And for a moment, you start to wonder—why doesn’t this feel like a bigger deal?
And then the games start, and reality creeps back in.
It’s not one glaring flaw so much as a collection of small ones that add up. Fewer shuttles. Fewer people who can answer basic questions. Less coordination where it matters. It feels like an event that’s been carefully decorated but never fully constructed. The effort is obvious. The execution, not quite.
And then you look up during a marquee game—UConn Huskies women’s basketball taking the floor at Dickies Arena—and the arena is half full.
Half.
That’s the part you can’t dress up.
Now let me make this personal, because sometimes that’s the only way the truth really lands. At the men’s NCAA Tournament, I’m usually sitting two time zones away from the action, tucked into overflow media seating, craning my neck past a forest of national media and podcast setups just to follow the game. It’s crowded, chaotic, and, if I’m being honest, a little ridiculous.
Here? I’ve got a great seat on press row. Front and center. Clear sightlines to the Kentucky bench. Easy access. The kind of seat you’d think I’d been lobbying for my entire career.

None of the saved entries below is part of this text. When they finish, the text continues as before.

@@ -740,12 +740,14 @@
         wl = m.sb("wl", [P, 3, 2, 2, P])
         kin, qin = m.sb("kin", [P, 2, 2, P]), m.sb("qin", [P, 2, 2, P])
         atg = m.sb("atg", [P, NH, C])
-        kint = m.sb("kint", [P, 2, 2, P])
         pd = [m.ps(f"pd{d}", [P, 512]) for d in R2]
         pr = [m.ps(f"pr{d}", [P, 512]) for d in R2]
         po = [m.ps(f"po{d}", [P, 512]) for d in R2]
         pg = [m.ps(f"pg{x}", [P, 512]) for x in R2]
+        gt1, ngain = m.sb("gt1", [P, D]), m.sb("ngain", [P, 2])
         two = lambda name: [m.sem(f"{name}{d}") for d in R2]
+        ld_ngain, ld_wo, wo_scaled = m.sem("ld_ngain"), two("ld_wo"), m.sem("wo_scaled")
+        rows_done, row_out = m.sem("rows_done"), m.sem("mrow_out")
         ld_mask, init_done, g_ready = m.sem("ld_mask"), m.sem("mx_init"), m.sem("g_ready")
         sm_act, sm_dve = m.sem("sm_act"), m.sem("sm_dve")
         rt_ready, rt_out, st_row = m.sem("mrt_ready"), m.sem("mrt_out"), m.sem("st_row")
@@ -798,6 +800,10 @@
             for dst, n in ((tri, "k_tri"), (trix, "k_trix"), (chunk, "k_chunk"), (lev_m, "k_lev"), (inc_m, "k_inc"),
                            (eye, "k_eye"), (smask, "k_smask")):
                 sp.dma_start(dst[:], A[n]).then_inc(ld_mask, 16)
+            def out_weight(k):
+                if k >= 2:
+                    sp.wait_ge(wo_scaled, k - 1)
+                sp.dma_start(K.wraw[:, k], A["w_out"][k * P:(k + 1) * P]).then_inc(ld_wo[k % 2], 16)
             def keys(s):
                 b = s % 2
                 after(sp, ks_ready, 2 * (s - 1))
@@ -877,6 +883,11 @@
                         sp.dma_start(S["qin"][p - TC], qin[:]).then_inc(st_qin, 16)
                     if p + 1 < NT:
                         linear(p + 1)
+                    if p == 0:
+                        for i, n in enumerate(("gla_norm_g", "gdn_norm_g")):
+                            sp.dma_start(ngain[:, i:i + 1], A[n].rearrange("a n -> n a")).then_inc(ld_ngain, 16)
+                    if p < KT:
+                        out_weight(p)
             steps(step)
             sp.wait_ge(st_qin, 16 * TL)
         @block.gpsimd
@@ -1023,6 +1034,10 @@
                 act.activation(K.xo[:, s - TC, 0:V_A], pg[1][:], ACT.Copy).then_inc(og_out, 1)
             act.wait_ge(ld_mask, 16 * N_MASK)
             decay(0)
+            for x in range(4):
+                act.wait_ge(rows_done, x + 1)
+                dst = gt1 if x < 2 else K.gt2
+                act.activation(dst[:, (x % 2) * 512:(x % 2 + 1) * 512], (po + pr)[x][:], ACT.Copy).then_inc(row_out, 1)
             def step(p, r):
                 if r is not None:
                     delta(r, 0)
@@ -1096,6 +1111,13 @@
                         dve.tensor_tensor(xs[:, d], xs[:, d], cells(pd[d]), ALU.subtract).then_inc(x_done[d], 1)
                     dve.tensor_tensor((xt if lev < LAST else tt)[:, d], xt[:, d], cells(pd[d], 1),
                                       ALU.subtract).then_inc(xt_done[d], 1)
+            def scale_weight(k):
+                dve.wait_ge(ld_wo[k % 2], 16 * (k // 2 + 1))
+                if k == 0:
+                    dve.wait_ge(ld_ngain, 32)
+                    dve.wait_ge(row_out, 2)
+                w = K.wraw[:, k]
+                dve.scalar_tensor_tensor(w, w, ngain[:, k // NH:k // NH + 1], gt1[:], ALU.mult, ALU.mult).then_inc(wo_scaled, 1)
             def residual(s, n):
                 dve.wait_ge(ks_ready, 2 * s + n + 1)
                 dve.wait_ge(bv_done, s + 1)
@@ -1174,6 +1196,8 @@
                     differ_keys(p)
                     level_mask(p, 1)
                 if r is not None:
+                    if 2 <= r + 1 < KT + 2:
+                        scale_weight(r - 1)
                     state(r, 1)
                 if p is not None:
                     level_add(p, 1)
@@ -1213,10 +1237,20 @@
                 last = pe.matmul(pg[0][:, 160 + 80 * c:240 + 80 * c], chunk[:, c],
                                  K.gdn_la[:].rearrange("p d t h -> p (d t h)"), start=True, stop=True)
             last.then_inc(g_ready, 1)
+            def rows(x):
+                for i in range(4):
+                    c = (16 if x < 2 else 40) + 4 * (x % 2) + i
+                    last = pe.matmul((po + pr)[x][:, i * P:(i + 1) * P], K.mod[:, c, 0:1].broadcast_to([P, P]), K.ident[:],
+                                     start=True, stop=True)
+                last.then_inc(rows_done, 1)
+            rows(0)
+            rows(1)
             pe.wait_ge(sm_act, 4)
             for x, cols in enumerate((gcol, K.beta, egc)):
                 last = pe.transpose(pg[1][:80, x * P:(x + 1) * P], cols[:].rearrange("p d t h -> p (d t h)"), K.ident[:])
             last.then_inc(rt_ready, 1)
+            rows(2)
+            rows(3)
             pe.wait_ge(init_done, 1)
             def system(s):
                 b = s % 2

And instead of feeling like I’ve finally arrived, it feels like I’ve stumbled into the answer.
There’s space here.
There’s always space here.
Here’s the deal. If the Kentucky Wildcats men’s basketball team makes a regional, it’s not just different—it’s overwhelming. For fans and media alike, there’s no room to breathe. Every quote becomes doctrine. Every lineup decision gets debated like it’s a constitutional amendment. A throwaway comment in November turns into a full-blown philosophical argument by March.

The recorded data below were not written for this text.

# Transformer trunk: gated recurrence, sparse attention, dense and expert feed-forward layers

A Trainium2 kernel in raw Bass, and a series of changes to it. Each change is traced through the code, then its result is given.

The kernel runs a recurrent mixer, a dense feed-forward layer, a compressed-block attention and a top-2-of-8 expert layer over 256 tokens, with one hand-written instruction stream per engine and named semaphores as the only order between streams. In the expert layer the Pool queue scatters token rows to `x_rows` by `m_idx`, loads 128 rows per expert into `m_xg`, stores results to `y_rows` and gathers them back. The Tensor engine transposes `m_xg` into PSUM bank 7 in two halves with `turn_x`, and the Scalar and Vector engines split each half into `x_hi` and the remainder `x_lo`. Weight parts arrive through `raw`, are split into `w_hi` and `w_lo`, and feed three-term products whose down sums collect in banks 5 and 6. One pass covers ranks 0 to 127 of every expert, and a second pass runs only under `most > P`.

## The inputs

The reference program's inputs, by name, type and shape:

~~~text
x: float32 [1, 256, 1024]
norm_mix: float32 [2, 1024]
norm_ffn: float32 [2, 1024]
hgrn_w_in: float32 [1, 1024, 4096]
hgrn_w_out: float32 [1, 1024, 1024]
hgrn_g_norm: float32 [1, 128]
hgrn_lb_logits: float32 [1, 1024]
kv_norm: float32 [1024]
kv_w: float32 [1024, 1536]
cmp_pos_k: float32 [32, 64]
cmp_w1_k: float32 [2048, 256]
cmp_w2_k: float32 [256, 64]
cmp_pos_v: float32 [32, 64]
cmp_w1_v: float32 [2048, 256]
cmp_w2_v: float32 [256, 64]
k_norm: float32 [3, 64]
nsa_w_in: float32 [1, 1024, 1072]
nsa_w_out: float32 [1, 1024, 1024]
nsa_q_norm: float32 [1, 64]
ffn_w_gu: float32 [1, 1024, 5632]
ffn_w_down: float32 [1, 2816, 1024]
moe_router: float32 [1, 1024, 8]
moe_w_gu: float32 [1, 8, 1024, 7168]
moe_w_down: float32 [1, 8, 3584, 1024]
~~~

We don’t just cover Kentucky basketball—we consume it. Obsess over it. Sometimes completely lose perspective over it.
And hovering over it all are the national big shots in their tailored suits, nodding knowingly, speaking in definitive tones—as if they alone have cracked the code the rest of us are still trying to understand.
That’s not just interest. That’s obsession.
And standing here, it’s hard not to ask—what would this place look like if even a fraction of that energy showed up?
Because the product here at the women’s tournament isn’t inferior. Spend any real time watching and you’ll see execution, toughness, and pride that hold up just fine. The reporters here are grinding, too—asking thoughtful questions, writing real stories, doing the job the right way. In many cases, they’re better prepared than the swarm that descends on the men’s tournament.
But that’s also the point.
These are the reporters who cover women’s basketball all year.
Where is everybody else?
Where’s the overflow, the national swarm, the sense that this matters on the same scale?
It’s not here. And that absence speaks louder than any press release about “investment.”
Because even Geno Auriemma—who has every reason to sell this game—finally sounded fed up. He rattled off the three-point shooting numbers from across the tournament, numbers that make you wince, and asked the obvious question about how you’re supposed to sell that to a paying audience. But then he went a step further and pointed directly at the system—6 a.m. shootarounds, disjointed practice schedules, logistical decisions that seem to ignore how basketball is actually played.
In other words, we’re asking the game to grow while quietly putting it in position to look worse than it is.
And then there’s the format itself, which feels like it was designed in a conference room without ever being lived in. This 8-team, double-regional setup is simply too cramped. Too many teams, too many obligations, too little space for anything to breathe. Access gets diluted, attention gets split, and instead of building momentum, everything flattens out into one long blur.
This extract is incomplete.